The union of Teaching and Research Assistants at Concordia are currently in negotiations for an initial collective agreement. What do you think about student compensation at Concordia for research and teaching?

Students have to be fairly compensated, and I think the scales are probably set across institutions. Before I got here, [Concordia made] sure that the comparators were equivalent for faculty members; there are similar salary scales across universities. The same kind of bars have to be followed for the TAs and for research assistants. [...] There is no reason Concordia students should be paid less.

What do you think your biggest challenges will be moving forward?

When I met with the professors in the department, a lot of people shared the vision that we need to enhance the experience of the students through interdisciplinary [programs and] through letting them move back and forth across programs, developing programs which maybe haven’t been foreseen yet but which may be important to them. The question is, how do you find the time to make that a reality? It’s a time-management issue, just because it’s a big faculty.

I’d like to find the time to be able to develop [departmental] intersections, where we can offer students something more than other universities can offer. That’s my goal for the future: to add value to what the faculty’s already offering, from a level that’s not embedded in any one department and that can see a bigger picture. I’d need a lot of support with that. I need student support, I need faculty support, I need administrative support.
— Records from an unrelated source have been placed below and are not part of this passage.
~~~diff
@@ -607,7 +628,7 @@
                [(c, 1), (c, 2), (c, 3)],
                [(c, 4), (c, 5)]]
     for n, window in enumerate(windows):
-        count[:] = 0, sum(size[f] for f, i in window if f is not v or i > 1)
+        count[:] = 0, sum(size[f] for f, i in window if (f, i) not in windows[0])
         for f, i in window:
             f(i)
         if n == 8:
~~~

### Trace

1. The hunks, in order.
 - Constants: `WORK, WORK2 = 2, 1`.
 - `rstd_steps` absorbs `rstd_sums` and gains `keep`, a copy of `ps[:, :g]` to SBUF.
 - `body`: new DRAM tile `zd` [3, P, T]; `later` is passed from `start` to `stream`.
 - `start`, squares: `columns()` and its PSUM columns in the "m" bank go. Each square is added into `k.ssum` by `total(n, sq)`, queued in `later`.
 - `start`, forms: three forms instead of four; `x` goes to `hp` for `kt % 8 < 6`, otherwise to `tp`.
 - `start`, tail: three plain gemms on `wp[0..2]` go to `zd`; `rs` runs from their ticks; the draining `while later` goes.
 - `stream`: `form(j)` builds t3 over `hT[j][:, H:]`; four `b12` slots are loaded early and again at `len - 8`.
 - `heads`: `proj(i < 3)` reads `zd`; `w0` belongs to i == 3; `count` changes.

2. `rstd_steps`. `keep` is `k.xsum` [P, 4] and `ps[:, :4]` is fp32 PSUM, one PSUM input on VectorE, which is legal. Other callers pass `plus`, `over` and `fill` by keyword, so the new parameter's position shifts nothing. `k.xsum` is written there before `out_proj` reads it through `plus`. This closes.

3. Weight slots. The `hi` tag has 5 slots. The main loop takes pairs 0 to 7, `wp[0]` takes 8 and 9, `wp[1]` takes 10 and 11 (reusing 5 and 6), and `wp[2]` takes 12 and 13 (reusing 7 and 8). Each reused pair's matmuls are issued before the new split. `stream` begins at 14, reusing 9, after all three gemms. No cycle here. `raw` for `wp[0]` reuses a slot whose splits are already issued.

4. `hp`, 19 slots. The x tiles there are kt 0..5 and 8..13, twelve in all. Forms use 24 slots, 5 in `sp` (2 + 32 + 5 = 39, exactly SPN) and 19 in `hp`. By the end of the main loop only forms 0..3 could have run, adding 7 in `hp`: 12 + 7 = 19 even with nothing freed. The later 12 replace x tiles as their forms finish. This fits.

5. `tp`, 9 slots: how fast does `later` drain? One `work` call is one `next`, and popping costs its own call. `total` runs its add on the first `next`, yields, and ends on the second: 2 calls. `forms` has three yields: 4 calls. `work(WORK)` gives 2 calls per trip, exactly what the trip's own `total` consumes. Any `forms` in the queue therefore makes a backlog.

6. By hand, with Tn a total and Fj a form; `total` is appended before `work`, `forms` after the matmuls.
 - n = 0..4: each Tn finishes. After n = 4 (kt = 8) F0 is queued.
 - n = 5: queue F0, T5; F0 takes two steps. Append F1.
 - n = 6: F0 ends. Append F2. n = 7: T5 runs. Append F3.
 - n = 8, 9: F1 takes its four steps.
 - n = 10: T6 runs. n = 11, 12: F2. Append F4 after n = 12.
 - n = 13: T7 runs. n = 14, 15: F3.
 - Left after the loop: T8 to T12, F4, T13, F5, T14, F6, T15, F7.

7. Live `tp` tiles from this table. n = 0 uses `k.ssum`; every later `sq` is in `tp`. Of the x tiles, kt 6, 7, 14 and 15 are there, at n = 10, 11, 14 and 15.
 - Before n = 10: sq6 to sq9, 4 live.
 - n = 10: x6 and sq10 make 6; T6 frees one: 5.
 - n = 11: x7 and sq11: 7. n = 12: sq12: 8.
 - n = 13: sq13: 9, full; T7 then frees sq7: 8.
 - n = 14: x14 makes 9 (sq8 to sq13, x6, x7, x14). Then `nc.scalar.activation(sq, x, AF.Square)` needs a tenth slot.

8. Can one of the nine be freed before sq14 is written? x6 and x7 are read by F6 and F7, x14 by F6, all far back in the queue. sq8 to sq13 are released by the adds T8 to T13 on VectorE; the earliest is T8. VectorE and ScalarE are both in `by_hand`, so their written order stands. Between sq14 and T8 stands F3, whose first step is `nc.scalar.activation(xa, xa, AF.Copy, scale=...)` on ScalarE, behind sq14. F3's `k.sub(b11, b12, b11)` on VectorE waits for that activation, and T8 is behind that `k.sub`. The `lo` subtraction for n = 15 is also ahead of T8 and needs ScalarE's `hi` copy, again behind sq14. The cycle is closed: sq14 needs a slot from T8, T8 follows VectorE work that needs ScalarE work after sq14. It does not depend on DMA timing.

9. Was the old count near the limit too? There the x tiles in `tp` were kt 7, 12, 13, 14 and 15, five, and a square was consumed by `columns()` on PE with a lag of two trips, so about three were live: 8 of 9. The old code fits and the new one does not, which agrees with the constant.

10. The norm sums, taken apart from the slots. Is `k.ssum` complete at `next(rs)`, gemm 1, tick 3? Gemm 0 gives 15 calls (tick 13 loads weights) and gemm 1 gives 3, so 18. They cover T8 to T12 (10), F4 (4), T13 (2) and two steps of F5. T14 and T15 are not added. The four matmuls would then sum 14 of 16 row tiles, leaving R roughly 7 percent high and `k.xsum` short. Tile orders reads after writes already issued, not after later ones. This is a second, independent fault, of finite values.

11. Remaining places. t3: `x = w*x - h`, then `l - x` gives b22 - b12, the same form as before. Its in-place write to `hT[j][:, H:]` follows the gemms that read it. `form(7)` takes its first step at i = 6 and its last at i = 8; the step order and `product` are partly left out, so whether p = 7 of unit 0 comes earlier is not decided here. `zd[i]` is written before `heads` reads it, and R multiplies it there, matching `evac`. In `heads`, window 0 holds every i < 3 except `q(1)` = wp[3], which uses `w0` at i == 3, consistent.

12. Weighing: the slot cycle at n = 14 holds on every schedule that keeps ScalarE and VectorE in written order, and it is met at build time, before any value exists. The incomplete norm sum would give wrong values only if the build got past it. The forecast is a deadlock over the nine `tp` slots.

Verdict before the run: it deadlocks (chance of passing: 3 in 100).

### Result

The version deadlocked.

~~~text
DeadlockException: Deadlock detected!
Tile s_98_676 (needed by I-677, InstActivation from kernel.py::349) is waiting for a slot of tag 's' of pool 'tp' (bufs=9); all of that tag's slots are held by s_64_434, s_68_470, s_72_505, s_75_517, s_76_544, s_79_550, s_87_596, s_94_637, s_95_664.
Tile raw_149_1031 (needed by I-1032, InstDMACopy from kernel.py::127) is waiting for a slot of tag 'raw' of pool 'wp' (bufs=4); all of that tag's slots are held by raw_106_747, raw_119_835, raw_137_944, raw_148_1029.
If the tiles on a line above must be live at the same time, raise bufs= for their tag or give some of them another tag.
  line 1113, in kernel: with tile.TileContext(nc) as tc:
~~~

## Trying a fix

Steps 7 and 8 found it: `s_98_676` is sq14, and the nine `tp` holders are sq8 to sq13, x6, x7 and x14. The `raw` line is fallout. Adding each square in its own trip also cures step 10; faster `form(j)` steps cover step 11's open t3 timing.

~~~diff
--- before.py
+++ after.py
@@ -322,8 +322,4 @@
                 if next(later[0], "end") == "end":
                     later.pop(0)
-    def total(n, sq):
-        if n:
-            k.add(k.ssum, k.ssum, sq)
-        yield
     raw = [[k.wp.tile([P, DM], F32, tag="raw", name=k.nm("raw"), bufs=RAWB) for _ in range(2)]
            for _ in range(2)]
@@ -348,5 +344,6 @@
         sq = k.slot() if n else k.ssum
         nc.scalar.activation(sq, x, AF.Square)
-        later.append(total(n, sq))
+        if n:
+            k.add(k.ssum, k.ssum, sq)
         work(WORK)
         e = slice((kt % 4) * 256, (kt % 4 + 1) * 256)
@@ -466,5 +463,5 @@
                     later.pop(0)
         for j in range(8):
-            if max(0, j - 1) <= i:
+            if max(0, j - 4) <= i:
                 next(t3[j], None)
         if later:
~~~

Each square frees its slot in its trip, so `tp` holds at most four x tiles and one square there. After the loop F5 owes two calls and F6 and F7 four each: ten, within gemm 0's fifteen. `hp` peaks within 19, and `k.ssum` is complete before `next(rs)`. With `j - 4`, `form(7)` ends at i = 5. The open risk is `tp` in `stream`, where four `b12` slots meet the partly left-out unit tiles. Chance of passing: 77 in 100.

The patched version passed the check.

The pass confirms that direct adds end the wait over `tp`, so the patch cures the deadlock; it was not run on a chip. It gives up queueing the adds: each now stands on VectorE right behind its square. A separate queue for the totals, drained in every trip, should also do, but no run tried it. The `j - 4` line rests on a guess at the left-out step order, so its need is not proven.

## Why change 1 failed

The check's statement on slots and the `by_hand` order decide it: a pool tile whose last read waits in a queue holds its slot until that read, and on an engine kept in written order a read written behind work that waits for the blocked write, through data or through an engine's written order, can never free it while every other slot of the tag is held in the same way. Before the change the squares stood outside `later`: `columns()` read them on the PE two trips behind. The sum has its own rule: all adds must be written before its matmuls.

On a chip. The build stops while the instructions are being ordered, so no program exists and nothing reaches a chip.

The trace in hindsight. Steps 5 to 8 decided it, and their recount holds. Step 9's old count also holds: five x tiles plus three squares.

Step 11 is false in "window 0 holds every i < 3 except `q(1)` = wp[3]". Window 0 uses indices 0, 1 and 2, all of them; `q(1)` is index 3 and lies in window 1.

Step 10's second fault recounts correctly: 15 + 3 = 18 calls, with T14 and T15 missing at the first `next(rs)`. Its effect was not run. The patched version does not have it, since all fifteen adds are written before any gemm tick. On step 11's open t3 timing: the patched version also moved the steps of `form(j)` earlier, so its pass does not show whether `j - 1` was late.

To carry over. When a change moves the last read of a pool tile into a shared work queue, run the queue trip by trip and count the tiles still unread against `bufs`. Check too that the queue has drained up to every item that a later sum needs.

It’s the apocalypse, your budget is chopped down to size and you can only afford to keep three programs. Which ones do you keep?

There’s no way I can answer that question. [Laughs] There’s no way I can answer that question. That’s not the way it would work. If it’s the apocalypse and your budget is cut way down, you really have to try to spread the paint. There are too many expectations and hopes and dreams attached to too many different programs to let your ego determine [which programs to keep]. You’ve got to find a way to [cancel] programs that just aren’t functioning for anybody, or find a way to spread the paint.

Or you fight back, you take a stance and say it can’t be done.